On Thu, Dec 13, 2018 at 7:00 PM Mark Miller
<erights at gmail.com> wrote:
> As for the optional mapping function, there's nothing about that
> which is more relevant to cooked base strings than to raw base
> strings. We should be able to apply mapping functions to either,
> as well as to other base tags, in a similar way. This suggests
> tag combinators...

Probably as a separate thing? Since `cook`/`cooked`/`interpolate` isn't
primarily a tag function.

> As a completely separate point, this way of escaping html is not
> context sensitive, and likely horribly unsafe.

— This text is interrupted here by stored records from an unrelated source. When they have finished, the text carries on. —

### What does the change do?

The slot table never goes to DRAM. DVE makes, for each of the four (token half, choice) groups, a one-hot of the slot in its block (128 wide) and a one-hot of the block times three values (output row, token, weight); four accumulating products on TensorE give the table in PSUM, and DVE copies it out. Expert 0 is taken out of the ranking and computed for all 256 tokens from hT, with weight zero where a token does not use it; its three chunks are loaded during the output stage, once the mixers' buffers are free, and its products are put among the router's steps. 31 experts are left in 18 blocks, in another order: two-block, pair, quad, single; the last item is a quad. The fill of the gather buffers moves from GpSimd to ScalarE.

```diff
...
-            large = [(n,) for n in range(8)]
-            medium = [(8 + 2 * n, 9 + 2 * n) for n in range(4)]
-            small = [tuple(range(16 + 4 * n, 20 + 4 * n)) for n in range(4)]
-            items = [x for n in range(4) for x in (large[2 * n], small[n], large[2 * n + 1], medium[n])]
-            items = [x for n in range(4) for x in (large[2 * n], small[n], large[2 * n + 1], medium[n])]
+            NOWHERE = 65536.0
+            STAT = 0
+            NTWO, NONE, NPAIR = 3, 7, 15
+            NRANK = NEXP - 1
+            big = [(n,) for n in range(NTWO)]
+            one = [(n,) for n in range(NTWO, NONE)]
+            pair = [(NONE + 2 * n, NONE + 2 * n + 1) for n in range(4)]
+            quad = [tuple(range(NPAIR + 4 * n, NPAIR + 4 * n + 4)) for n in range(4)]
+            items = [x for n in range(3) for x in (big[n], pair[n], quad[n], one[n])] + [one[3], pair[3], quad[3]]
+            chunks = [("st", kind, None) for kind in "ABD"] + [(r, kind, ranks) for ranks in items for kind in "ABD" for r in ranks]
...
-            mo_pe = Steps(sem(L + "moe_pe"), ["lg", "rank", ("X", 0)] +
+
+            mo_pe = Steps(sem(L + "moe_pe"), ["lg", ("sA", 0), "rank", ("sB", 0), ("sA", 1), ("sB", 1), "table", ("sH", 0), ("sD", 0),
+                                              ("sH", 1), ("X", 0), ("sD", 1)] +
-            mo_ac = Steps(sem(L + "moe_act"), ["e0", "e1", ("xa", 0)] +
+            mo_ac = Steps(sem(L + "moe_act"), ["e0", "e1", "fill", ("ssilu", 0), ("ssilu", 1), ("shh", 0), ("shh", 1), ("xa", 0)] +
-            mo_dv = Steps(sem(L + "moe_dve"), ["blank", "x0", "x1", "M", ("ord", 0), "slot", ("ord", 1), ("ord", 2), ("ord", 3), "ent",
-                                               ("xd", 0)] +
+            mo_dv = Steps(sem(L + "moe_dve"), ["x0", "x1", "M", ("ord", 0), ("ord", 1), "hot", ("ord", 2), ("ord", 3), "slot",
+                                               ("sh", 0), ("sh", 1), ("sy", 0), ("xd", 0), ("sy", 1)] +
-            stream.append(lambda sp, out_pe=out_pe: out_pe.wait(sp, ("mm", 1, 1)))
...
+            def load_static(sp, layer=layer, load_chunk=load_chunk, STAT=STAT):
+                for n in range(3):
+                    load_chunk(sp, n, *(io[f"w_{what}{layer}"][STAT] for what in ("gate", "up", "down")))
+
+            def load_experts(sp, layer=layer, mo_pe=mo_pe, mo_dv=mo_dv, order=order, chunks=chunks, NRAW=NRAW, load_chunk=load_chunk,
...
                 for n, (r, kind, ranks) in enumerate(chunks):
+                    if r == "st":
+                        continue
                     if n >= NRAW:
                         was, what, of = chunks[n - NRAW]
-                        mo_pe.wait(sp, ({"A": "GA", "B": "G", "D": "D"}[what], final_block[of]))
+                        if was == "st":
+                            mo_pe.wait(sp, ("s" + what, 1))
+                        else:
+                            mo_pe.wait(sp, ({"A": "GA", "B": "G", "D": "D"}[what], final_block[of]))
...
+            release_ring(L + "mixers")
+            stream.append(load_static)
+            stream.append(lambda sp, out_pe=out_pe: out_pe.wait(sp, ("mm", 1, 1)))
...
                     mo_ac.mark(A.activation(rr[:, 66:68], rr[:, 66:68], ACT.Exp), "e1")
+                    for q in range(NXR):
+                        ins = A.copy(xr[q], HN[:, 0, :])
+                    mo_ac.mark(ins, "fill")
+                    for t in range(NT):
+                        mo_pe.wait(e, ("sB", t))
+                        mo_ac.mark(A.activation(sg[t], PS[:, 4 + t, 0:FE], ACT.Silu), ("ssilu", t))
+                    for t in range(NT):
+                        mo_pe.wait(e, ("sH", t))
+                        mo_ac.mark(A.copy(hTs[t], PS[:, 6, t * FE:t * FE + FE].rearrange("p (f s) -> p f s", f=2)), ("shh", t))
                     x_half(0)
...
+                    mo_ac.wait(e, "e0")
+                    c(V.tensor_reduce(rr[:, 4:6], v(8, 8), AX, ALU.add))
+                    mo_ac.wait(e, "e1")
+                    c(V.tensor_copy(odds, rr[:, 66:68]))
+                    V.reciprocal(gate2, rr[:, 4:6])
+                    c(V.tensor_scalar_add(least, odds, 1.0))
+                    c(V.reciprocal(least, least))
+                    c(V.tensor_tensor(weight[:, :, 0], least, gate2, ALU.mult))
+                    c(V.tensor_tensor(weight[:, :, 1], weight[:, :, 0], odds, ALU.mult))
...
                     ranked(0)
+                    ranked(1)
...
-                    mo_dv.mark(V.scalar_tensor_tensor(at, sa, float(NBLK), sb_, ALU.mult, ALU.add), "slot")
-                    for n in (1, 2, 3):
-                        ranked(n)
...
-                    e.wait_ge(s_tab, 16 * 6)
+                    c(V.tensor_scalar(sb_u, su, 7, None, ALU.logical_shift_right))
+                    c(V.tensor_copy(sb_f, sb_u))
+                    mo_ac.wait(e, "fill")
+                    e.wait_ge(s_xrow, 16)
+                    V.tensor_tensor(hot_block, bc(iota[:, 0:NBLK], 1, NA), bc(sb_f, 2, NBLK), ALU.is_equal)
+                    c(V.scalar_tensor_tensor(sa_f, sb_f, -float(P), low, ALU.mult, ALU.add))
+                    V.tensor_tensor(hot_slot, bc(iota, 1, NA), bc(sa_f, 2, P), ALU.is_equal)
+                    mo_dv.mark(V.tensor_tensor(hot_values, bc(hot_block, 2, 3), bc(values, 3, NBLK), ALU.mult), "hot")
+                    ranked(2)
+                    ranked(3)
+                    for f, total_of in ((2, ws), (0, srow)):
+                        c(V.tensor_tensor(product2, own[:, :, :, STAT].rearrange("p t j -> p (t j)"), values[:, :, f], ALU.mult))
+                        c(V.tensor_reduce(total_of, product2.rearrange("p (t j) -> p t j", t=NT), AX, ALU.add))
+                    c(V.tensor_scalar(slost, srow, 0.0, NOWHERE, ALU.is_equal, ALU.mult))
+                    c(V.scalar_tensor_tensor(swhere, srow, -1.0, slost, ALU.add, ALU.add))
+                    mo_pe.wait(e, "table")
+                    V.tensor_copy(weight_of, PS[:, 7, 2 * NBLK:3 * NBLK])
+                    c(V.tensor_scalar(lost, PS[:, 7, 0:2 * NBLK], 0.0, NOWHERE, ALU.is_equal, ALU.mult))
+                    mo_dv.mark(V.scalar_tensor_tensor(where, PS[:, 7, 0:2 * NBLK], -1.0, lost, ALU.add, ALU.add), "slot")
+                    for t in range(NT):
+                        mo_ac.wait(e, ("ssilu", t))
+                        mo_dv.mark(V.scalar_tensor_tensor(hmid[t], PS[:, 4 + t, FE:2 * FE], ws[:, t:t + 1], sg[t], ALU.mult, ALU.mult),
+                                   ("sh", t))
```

It was just a throwaway for the example, for the specific context of using
the string within the body of a tag (not in attribute text, etc.). Correct
me if I'm wrong, but for that context, I believe it's sufficient.

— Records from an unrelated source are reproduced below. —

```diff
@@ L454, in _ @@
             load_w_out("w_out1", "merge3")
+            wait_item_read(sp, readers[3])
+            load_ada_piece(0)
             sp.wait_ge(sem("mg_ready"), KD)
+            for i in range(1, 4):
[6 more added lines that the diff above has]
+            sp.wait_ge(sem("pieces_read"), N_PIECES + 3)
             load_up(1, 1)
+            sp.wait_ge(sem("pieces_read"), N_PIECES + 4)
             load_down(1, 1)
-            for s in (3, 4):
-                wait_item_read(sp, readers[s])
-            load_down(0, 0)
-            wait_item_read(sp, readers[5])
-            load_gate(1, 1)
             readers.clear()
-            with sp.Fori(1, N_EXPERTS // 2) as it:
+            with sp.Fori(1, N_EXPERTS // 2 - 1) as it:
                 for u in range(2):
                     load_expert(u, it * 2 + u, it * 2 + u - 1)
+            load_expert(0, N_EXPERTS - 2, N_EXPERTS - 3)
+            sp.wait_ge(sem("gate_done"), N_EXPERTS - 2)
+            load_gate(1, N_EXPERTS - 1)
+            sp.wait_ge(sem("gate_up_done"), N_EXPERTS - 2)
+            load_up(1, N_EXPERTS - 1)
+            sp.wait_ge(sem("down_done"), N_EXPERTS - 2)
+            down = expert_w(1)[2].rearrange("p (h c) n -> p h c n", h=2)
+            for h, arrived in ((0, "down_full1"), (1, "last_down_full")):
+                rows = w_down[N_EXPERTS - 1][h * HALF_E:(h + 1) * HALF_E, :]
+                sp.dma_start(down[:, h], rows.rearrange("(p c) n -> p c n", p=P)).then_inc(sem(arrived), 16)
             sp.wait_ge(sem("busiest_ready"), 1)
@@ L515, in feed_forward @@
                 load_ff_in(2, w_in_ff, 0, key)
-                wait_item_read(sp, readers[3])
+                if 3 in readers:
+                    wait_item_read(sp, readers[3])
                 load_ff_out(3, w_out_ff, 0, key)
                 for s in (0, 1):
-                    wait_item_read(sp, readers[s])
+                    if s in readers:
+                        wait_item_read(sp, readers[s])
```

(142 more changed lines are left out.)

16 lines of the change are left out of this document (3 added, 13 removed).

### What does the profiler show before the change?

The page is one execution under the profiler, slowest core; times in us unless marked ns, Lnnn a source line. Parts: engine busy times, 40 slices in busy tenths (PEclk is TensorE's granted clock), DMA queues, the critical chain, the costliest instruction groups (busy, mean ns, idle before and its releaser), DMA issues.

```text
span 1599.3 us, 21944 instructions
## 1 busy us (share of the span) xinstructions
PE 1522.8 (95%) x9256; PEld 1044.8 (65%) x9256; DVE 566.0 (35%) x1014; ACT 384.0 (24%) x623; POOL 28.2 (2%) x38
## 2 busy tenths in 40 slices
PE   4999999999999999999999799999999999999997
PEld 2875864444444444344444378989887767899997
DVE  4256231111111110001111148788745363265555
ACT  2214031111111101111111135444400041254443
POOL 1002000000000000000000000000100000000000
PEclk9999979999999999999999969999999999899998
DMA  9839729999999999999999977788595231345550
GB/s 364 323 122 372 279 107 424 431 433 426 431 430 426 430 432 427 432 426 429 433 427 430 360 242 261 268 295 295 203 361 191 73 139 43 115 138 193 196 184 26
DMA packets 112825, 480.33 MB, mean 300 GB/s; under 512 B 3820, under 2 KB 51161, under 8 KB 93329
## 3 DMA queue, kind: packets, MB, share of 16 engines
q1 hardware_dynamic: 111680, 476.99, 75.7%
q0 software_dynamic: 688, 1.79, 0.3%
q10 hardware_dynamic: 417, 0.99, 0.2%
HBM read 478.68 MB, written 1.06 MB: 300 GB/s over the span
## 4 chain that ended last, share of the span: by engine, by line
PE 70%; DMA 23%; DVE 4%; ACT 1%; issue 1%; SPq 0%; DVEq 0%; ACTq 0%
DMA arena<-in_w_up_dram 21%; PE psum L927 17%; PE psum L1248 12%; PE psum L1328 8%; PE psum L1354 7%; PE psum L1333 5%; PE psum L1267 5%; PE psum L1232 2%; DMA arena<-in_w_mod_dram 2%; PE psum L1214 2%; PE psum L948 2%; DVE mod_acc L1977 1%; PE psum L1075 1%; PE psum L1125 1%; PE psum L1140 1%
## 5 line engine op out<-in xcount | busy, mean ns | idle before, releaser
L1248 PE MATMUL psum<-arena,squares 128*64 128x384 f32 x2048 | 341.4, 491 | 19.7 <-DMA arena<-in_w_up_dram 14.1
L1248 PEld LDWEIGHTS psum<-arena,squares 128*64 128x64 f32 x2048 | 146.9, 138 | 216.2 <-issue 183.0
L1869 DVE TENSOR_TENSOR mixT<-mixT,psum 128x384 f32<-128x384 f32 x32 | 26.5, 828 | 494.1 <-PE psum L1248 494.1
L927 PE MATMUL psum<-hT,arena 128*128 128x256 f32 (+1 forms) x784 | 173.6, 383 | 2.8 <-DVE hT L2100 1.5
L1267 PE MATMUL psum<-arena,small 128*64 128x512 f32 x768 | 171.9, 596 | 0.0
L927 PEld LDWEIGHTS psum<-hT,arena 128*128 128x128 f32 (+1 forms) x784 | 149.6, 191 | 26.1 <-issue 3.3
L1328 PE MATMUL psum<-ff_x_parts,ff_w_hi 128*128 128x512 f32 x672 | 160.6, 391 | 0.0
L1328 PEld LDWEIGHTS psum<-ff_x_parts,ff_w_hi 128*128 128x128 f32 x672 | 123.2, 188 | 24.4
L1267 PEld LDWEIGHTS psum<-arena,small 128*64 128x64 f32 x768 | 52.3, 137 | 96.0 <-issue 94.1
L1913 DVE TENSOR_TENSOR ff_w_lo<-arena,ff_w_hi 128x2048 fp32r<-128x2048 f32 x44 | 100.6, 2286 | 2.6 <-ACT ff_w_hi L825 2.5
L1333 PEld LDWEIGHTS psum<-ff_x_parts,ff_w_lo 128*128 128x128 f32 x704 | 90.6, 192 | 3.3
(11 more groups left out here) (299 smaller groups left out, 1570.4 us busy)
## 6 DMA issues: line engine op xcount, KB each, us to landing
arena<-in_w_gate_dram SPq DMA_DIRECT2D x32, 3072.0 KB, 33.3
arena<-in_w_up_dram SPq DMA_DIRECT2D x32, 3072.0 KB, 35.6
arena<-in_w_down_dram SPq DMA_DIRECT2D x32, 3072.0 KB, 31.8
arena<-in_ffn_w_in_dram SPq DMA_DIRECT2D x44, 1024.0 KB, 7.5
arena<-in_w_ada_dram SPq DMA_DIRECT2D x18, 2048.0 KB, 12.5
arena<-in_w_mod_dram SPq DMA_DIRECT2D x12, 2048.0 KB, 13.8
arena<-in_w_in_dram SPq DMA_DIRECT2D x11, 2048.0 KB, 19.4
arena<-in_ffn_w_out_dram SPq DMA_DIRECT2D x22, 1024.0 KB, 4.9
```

> In this case, if we choose a name like "cook" or "cooked" in order
> to make the analogy with String.raw, then it should have the same
> API surface as String.raw.

Sadly, yes. I say "sadly" because I quite liked `cook` (or `cooked`), but
only for frivolous reasons. :-)

+1 for Allen's `String.interpolate`. Something along these lines, accepting
array-likes rather than iterables (though that's a discussion to have):

```js
const toLength = n => {
    n = Math.min(+n || 0, Number.MAX_SAFE_INTEGER);
    return n < 0 ? Math.ceil(n) : Math.floor(n);
};
Object.defineProperty(String, "interpolate", {
    value(strings, subs = [], mapFn) {
        const strslen = toLength(strings.length);
        if (strslen <= 0) {
            return "";
        }
        const subslen = toLength(subs.length);
        let s = "";
        let index = 0;
        while (true) {
            const subIndex = index;
            s += strings[index++];
            if (index == strslen) {
                return s;
            }
            if (subIndex < subslen) {
                const sub = subs[subIndex];
                s += mapFn ? mapFn(sub) : sub;
            }
        }
    },
    configurable: true,
    writable: true
});
```

Example: http://jsfiddle.net/tk9vyrw3/

Like `String.raw`, that ignores entries in `subs` at or after
`strings.length - 1`. (It's basically `String.raw`'s algorithm, and like
`raw`'s algorithm, it's un-optimized for clarity.) But that's also a
discussion to have, perhaps it should tack them on the end. It won't come
up in the simple use case of passing along the strings and subs in a tag
function (`subs` will always have one fewer entry than `strings`), but it's
slightly more general-purpose if it tacks them on the end.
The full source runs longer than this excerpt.